Pour atteindre cet objectif, le mouvement BLM a besoin d’une plus grande organisation, d’une meilleure coordination et d’un programme de lutte clair. Les syndicats doivent peser de tout leur poids dans le mouvement. Nous avons eu un aperçu du pouvoir potentiel du mouvement syndical lors des manifestations qui ont suivi le meurtre de Daunte Wright. Après avoir appris que la Garde nationale utilisait le bâtiment de la Fédération régionale du travail de Saint-Paul comme base, les travailleurs de la base se sont manifestés pour exiger leur départ, et elle est partie sans faire d’histoires. De nombreux syndicats ont exprimé leur solidarité avec les manifestants, notamment la Minnesota Nurses Association, Minnesota Workers United et la St. Paul Federation of Educators.

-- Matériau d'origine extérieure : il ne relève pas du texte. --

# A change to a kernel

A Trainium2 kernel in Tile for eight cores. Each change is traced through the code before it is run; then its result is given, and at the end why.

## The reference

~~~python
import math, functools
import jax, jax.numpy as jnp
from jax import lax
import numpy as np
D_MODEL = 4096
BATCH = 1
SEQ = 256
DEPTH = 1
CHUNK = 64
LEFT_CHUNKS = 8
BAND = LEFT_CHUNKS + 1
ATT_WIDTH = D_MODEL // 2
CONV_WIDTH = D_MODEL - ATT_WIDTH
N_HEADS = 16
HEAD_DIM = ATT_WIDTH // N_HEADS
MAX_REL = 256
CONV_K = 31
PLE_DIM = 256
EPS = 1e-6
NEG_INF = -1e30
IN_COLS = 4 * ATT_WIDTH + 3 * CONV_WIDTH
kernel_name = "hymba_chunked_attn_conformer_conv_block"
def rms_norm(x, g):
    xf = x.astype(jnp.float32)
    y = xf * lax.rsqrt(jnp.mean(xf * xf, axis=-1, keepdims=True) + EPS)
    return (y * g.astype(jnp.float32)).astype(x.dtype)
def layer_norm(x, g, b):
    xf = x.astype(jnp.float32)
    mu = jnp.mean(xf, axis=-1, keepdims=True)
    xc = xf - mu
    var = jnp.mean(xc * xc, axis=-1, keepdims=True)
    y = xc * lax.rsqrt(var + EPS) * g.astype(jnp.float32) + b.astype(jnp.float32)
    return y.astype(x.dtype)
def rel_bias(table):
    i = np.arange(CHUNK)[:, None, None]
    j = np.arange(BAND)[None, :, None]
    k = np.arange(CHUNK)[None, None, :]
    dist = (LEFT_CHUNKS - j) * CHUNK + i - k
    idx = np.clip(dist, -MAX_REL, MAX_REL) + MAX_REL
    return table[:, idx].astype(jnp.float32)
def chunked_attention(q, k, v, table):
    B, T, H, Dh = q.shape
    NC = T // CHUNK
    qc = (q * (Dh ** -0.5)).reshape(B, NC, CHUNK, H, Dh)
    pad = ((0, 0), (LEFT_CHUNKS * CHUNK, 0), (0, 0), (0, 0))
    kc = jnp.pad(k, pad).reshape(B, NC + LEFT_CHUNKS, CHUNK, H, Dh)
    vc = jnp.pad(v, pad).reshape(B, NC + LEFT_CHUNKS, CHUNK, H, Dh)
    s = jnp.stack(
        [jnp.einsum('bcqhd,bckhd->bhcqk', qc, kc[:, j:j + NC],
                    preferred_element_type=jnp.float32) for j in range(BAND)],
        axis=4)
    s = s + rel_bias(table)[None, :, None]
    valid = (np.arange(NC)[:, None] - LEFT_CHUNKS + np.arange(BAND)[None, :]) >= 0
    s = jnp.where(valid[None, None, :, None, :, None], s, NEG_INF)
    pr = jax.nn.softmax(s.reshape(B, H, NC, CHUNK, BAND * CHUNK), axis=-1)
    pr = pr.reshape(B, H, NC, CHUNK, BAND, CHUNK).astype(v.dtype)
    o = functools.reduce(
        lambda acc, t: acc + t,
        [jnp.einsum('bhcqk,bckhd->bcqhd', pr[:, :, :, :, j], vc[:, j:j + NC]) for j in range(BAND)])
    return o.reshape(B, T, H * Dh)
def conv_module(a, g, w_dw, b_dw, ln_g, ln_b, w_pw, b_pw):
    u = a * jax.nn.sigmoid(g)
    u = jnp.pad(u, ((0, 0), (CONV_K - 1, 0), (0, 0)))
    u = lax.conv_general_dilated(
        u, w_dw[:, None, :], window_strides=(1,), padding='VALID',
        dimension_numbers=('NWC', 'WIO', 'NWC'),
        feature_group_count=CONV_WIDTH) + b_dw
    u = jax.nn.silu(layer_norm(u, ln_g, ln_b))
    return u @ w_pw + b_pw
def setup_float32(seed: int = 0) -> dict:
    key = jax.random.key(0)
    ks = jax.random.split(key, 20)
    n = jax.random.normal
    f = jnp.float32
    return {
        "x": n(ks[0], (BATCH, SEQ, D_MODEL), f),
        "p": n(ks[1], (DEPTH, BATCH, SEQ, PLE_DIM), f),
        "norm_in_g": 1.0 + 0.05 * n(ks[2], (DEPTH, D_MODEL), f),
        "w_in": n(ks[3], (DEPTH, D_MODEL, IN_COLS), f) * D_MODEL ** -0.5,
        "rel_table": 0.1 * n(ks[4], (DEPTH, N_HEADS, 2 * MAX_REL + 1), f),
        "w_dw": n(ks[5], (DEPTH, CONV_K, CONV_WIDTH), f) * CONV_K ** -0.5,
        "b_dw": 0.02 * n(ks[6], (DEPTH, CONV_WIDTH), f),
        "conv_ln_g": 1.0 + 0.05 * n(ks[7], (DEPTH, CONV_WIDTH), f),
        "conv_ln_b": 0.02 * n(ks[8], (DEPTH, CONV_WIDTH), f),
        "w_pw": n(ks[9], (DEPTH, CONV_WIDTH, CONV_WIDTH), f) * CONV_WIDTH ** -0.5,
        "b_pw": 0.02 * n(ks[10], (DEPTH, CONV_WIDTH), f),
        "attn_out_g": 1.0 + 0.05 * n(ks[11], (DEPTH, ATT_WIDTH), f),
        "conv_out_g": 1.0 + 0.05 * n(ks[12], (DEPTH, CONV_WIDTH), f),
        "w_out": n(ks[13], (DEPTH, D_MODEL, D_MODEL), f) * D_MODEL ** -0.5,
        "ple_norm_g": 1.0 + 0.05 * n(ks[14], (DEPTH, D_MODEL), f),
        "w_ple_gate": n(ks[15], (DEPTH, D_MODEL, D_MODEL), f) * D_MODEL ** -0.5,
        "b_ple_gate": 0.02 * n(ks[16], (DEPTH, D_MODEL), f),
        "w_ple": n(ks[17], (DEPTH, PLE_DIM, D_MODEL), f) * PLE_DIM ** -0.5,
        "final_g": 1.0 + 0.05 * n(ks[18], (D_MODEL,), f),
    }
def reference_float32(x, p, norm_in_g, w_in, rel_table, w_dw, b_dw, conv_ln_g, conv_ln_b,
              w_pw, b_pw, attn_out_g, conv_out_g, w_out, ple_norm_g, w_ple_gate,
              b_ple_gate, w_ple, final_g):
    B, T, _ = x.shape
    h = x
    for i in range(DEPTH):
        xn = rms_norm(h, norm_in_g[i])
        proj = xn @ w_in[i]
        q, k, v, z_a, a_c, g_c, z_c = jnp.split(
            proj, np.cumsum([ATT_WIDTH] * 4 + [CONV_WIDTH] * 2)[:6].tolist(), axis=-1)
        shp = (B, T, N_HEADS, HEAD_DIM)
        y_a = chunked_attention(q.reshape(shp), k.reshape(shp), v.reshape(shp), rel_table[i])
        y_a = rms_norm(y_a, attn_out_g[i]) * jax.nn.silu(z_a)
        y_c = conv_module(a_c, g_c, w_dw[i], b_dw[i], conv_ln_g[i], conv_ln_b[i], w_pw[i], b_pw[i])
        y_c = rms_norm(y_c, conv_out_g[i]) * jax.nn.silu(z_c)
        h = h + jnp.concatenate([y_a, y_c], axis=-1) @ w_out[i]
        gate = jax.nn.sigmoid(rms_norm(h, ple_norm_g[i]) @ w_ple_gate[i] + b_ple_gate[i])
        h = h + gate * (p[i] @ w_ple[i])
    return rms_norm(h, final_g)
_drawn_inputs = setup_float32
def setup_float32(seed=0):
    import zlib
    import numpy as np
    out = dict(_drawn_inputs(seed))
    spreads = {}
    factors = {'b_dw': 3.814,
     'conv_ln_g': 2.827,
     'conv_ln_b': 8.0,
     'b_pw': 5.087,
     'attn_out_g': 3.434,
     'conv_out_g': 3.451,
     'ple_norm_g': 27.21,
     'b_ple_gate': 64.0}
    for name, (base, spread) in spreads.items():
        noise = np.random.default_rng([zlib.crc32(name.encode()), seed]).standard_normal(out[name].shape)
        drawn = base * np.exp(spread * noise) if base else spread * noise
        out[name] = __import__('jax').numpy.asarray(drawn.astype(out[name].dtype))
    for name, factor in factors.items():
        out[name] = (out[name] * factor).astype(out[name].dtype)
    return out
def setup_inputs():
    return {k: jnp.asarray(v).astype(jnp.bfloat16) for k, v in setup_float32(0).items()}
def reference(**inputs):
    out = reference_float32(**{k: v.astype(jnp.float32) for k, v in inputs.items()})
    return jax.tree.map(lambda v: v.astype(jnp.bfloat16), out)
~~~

Les comités de surveillance des quartiers qui ont vu le jour à Minneapolis l’été dernier sont un exemple concret de ce à quoi peuvent ressembler l’autodéfense et l’auto-organisation des travailleurs. Si les circonstances l’exigent, ces comités devraient être relancés, coordonnés par le mouvement ouvrier, renforcés par une direction démocratique, établis sur chaque lieu de travail et dans chaque quartier, et se répandre jusqu’à Saint-Paul et dans tout le pays. En plus de protéger nos quartiers de la police et des milices d’extrême droite, ces comités, avec leur lien organique avec la classe ouvrière, joueraient un rôle crucial dans la coordination des préparatifs d’une grève générale, pour laquelle les dirigeants syndicaux devraient appeler et se mobiliser. C’est la seule façon sérieuse de défier la domination des capitalistes et de leur système!

Seuls un mouvement véritablement massif et le pouvoir conscient de la classe ouvrière peuvent obtenir ne serait-ce qu’une once de justice pour George Floyd et les milliards d’autres victimes de ce système. Pour mettre fin au racisme, nous devons mettre fin au capitalisme. C’est pour cela que la TMI se bat, et nous vous invitons à nous rejoindre!